Es cierto que los restaurantes –y los columnistas– somos pinceladas de nuestra época y que los sustitutos que me he buscado no sólo no se parecen a Via Veneto sino que son todo lo contrario: cocina simple y buena, sin pretensiones fallidas ni productos caros puestos con calzador para subir el precio; servicio amable por el ansia de jóvenes despiertos con ganas de hacerlo bien y prosperar en sus vidas; decoraciones en que haya poco pero que no pretendan ser lo que no son; y unos precios que tengan que ver con la realidad y no con un mundo que ya no existe y por cuya parodia no pueden cobrarte lo mismo que si todavía fuéramos tratados como cuando teníamos ese extraño y único privilegio de ser clientes de Via Veneto.

Yo puedo entender que el lujo tal como hasta ahora lo habíamos vivido pero entonces quiero que me devuelvan mis 250 euros. Para que te echen a medianoche, te sirvan unos platos demenciales y a las siete de la tarde circule por toda Barcelona con quién has almorzado en el reservado, y hasta de qué has hablado, la tarifa tiene que ser mucho menos exigente. Si Via Veneto se quiere convertir en un restaurante de broma, los clientes han de poder ir también con dinero del Monopoly.

Y lo peor es que además, en este mundo al revés en que los trabajadores sólo tienen derechos y los clientes sólo tenemos deberes, este artículo se tomará como una ofensa, cuando los ofendidos, los vilipendiados, los humillados hemos sido nosotros. González y yo nos jubilamos de Via Veneto y de una era. Pere Monje volvió al fin de San Paulo pero si yo hubiera tratado de escapar ni una sola vez de mi escritura no podría escribir como lo hago, quizá muchos lo agradecerían.

Via Veneto tuvo en sus años de emergencia y esplendor muchos competidores: Finisterre, Reno, Niechel e incluso Orotava se basaban en un parecido concepto. En un mundo cambiante tras la irrupción de El Bulli, y en una ciudad tan informal, Via Veneto estaba condenado a desaparecer pero sobrevivió porque tenía a un dueño comprometido con todo su ser y toda su vida en la gran historia de amor que era su restaurante.

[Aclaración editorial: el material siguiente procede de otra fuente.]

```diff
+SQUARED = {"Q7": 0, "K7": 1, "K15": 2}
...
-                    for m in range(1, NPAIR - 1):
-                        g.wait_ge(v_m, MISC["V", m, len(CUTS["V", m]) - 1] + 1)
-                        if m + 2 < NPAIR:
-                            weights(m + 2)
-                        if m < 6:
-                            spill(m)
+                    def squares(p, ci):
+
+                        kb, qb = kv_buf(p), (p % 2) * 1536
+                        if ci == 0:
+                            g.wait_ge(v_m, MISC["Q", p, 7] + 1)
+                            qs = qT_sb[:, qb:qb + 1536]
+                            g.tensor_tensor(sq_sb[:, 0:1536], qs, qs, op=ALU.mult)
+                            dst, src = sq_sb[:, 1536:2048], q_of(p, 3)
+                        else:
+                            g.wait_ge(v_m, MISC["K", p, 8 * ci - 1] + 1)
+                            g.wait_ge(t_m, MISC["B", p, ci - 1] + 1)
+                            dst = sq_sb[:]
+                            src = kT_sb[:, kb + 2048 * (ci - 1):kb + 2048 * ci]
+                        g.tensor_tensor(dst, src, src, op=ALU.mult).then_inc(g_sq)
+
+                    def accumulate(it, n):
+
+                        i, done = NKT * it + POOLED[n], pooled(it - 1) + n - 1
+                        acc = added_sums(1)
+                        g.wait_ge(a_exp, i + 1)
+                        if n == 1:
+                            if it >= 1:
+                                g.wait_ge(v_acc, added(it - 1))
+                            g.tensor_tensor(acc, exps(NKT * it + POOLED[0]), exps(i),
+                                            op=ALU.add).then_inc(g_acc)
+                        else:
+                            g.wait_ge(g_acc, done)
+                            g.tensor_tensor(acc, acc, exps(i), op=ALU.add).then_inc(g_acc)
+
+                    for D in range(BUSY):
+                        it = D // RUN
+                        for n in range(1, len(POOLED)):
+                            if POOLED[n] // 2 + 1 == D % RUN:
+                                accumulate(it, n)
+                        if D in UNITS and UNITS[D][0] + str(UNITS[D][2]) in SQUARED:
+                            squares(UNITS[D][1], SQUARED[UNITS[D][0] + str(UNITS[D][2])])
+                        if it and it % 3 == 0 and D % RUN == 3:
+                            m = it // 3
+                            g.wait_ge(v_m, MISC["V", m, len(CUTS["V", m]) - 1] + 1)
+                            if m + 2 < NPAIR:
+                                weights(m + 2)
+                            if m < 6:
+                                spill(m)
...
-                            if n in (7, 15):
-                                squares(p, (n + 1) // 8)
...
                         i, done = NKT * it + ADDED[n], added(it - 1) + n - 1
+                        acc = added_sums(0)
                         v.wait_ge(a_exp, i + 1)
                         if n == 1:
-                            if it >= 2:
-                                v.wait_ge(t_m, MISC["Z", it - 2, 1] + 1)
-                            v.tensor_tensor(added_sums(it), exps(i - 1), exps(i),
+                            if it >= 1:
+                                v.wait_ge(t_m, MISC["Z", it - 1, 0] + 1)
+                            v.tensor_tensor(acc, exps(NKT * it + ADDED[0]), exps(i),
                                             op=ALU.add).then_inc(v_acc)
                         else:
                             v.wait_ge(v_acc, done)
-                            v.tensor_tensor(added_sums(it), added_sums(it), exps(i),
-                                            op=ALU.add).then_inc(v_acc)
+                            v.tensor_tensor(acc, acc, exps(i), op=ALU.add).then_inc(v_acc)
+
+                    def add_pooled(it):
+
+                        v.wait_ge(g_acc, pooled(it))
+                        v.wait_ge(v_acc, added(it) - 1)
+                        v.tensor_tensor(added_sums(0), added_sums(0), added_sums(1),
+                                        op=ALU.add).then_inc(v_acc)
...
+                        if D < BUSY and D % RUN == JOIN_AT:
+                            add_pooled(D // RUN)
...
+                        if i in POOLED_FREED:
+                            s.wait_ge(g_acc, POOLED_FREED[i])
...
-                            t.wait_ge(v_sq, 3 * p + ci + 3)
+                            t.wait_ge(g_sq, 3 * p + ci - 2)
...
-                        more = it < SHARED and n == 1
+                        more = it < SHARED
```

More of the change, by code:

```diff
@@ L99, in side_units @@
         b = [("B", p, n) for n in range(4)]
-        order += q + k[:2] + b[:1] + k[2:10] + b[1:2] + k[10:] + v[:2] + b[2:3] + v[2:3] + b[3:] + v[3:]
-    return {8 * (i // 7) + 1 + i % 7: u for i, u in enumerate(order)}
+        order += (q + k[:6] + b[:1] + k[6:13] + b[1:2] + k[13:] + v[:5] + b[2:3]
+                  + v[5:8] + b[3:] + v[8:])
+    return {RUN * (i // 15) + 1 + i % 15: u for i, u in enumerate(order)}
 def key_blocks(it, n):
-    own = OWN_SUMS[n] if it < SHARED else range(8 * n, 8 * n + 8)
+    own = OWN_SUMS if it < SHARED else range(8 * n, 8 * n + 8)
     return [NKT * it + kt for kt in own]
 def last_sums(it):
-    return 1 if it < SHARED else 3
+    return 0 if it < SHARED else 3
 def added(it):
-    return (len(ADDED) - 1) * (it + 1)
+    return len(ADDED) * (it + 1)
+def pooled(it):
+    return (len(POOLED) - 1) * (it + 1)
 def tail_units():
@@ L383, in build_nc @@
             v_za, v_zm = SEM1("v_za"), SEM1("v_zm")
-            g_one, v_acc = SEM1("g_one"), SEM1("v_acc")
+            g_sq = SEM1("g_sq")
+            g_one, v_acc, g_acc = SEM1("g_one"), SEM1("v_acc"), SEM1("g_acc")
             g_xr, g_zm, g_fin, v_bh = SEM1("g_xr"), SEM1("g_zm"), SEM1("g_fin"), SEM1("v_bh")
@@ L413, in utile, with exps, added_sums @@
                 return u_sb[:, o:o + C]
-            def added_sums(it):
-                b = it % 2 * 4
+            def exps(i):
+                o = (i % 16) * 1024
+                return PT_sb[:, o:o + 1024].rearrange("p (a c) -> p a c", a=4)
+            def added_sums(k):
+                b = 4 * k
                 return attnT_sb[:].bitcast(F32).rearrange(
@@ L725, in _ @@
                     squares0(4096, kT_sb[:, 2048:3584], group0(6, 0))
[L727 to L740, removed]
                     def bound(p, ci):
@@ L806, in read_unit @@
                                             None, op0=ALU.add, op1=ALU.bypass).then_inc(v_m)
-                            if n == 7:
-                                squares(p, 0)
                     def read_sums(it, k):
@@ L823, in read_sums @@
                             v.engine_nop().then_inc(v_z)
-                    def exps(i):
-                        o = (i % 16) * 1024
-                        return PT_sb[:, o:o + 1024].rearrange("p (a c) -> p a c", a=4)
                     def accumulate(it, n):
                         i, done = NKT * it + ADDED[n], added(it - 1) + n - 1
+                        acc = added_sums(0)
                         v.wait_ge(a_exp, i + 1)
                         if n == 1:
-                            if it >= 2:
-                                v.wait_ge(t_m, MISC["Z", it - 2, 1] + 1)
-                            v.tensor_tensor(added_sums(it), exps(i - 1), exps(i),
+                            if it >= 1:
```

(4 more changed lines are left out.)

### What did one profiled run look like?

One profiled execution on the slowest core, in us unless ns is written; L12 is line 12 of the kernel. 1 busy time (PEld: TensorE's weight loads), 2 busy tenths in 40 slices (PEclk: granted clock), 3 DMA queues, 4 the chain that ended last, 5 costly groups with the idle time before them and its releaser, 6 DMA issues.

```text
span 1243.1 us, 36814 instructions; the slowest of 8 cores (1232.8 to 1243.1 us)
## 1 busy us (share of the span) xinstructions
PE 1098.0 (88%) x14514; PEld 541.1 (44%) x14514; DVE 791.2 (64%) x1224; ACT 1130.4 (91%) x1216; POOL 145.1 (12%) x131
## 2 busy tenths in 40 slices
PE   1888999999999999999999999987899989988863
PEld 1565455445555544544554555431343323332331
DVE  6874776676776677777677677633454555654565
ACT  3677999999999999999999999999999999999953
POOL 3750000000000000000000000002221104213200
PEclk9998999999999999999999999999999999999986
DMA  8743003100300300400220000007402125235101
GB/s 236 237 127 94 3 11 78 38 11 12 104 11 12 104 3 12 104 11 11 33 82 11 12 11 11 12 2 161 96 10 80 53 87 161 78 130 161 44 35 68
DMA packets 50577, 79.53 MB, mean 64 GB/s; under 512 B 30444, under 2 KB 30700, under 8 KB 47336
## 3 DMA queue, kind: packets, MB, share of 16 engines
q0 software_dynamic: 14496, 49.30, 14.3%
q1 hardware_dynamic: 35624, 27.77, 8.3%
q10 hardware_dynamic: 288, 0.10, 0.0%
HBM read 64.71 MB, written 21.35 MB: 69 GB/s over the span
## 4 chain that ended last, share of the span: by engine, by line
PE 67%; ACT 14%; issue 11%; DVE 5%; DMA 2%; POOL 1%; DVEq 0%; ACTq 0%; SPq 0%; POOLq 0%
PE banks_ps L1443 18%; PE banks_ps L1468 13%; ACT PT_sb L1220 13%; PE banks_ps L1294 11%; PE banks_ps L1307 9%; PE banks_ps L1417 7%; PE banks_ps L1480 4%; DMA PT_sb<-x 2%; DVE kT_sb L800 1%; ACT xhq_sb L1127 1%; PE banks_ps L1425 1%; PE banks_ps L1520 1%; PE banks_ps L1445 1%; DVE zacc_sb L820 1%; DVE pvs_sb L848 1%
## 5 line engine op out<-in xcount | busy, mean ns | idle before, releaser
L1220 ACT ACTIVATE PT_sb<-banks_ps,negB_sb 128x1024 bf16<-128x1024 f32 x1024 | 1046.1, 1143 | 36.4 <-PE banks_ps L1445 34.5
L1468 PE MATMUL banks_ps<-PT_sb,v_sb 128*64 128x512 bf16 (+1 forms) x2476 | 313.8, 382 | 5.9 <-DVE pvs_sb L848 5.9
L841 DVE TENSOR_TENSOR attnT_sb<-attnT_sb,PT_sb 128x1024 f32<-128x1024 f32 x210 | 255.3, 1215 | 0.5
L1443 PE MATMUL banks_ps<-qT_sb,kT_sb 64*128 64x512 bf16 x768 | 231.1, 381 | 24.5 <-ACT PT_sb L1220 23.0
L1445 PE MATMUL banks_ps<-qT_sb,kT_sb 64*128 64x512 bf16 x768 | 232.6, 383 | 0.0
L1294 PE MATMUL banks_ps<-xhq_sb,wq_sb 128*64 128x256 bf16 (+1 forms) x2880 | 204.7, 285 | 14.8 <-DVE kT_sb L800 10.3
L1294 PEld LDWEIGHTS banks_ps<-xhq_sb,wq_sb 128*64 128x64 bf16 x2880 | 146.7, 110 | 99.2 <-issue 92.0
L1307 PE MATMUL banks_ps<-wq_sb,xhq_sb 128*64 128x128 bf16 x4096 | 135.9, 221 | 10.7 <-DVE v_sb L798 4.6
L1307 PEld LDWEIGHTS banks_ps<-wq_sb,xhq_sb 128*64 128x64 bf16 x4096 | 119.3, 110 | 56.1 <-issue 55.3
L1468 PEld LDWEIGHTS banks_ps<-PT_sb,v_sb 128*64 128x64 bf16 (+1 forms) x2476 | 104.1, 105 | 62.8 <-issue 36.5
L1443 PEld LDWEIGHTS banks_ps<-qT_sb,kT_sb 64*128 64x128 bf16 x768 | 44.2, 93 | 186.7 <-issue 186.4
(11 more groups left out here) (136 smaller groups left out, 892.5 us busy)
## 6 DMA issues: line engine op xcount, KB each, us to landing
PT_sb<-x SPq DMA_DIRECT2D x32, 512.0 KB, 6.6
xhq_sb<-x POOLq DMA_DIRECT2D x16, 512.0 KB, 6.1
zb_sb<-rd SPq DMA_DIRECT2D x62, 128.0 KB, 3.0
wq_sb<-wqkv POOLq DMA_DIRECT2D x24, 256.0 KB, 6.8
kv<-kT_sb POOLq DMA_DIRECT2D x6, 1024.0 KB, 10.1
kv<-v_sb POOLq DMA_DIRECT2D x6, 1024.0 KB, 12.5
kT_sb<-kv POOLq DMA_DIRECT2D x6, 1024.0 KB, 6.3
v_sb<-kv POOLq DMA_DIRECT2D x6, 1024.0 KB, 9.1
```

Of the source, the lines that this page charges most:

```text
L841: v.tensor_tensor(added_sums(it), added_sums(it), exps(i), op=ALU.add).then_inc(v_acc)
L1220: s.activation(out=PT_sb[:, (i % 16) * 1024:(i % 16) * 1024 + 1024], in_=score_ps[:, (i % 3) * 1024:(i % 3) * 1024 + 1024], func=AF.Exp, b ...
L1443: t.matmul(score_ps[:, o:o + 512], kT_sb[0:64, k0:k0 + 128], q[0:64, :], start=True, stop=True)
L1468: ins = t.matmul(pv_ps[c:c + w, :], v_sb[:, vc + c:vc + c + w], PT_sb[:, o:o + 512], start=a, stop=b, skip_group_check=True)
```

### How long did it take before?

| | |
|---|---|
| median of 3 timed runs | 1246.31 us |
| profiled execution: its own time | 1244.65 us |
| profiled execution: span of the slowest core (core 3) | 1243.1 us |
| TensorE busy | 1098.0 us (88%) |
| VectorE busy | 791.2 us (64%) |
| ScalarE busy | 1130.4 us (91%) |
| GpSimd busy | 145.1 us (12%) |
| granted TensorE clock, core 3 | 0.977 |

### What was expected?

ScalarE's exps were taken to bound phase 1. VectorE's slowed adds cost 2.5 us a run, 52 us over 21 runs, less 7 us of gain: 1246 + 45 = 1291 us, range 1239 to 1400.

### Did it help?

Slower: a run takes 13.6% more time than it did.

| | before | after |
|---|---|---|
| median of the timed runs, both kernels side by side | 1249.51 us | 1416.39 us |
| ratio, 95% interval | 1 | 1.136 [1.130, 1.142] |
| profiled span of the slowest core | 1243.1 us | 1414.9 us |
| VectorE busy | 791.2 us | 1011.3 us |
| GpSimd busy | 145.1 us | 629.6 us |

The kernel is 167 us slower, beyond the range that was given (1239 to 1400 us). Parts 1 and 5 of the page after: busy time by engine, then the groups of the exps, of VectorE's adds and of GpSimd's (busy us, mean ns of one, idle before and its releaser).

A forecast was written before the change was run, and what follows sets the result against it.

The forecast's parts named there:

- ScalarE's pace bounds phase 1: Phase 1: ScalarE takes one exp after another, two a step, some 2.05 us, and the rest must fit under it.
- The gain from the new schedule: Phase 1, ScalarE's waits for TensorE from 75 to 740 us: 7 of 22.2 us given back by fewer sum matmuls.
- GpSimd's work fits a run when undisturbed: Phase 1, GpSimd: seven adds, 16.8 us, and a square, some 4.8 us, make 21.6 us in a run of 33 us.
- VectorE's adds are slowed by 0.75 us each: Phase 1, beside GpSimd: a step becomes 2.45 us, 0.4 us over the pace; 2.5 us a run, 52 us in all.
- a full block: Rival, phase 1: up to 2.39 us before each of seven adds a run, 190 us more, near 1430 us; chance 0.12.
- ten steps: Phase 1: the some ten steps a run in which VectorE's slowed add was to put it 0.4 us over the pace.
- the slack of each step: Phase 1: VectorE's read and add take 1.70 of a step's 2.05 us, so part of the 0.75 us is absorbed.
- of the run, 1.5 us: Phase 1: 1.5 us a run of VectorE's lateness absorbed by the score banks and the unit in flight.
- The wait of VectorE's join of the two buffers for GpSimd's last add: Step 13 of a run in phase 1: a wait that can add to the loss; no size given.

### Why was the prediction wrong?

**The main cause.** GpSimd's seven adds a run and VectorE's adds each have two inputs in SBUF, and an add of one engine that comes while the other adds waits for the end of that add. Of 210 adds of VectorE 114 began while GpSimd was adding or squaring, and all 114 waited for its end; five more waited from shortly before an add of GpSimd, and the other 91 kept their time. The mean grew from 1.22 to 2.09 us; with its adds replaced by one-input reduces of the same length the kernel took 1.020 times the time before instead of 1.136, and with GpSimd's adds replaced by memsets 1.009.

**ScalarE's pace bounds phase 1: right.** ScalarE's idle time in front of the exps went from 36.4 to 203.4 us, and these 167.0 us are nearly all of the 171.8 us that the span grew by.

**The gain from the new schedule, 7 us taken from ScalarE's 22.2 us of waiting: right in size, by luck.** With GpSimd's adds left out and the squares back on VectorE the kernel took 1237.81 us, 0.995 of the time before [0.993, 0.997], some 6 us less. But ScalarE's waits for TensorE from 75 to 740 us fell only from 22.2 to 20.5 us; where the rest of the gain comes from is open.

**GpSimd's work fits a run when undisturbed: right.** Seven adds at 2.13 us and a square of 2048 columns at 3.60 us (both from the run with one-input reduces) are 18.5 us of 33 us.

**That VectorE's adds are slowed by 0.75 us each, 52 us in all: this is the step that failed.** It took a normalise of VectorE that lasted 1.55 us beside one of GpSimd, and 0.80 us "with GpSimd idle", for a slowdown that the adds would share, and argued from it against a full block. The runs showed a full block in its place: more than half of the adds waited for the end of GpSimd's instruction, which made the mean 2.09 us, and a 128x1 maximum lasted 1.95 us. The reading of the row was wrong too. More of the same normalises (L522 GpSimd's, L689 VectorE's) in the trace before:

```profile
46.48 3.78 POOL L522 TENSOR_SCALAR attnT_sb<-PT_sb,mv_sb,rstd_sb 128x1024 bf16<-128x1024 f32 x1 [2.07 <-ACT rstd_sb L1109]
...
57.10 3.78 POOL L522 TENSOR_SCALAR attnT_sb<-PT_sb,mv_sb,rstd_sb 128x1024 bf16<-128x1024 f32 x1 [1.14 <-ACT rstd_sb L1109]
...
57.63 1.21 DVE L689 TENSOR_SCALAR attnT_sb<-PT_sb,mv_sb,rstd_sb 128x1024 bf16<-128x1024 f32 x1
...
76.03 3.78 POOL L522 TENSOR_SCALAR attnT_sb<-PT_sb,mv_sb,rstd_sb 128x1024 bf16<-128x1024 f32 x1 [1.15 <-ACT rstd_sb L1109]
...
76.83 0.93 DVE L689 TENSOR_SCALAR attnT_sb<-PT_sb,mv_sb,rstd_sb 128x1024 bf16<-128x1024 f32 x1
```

Sólo con esa dedicación total, sin duda profesional, pero sobre todo vital, pasional, José Monje pudo sobrevivir a la muerte generalizada de los restaurantes de su tipo en la ciudad. Ya en el presente siglo, Drolma abrió y tuvo su momento, pero la familia Soldevila, propietaria del Hotel Majestic, acabó por no entender la importancia de que Barcelona tuviera el restaurante culto, continuador de la mejor tradición europea, que Fermí Puig había creado para ellos. ¿Fue falta de negocio? No. Fue falta de amor. Este amor en el que el lujo se fundamenta y se fundamenta todo. El amor de González a su casa y a sus clientes. El amor con que escribo estos artículos sobre Via Veneto, aunque sean tristes. El amor que Pedro dejó al otro lado del Atlántico cuando tuvieron que meterlo en un avión sin haberlo convencido antes, y por eso Via Veneto aguantará sólo mientras no sea necesario otro milagro como el que hizo su padre.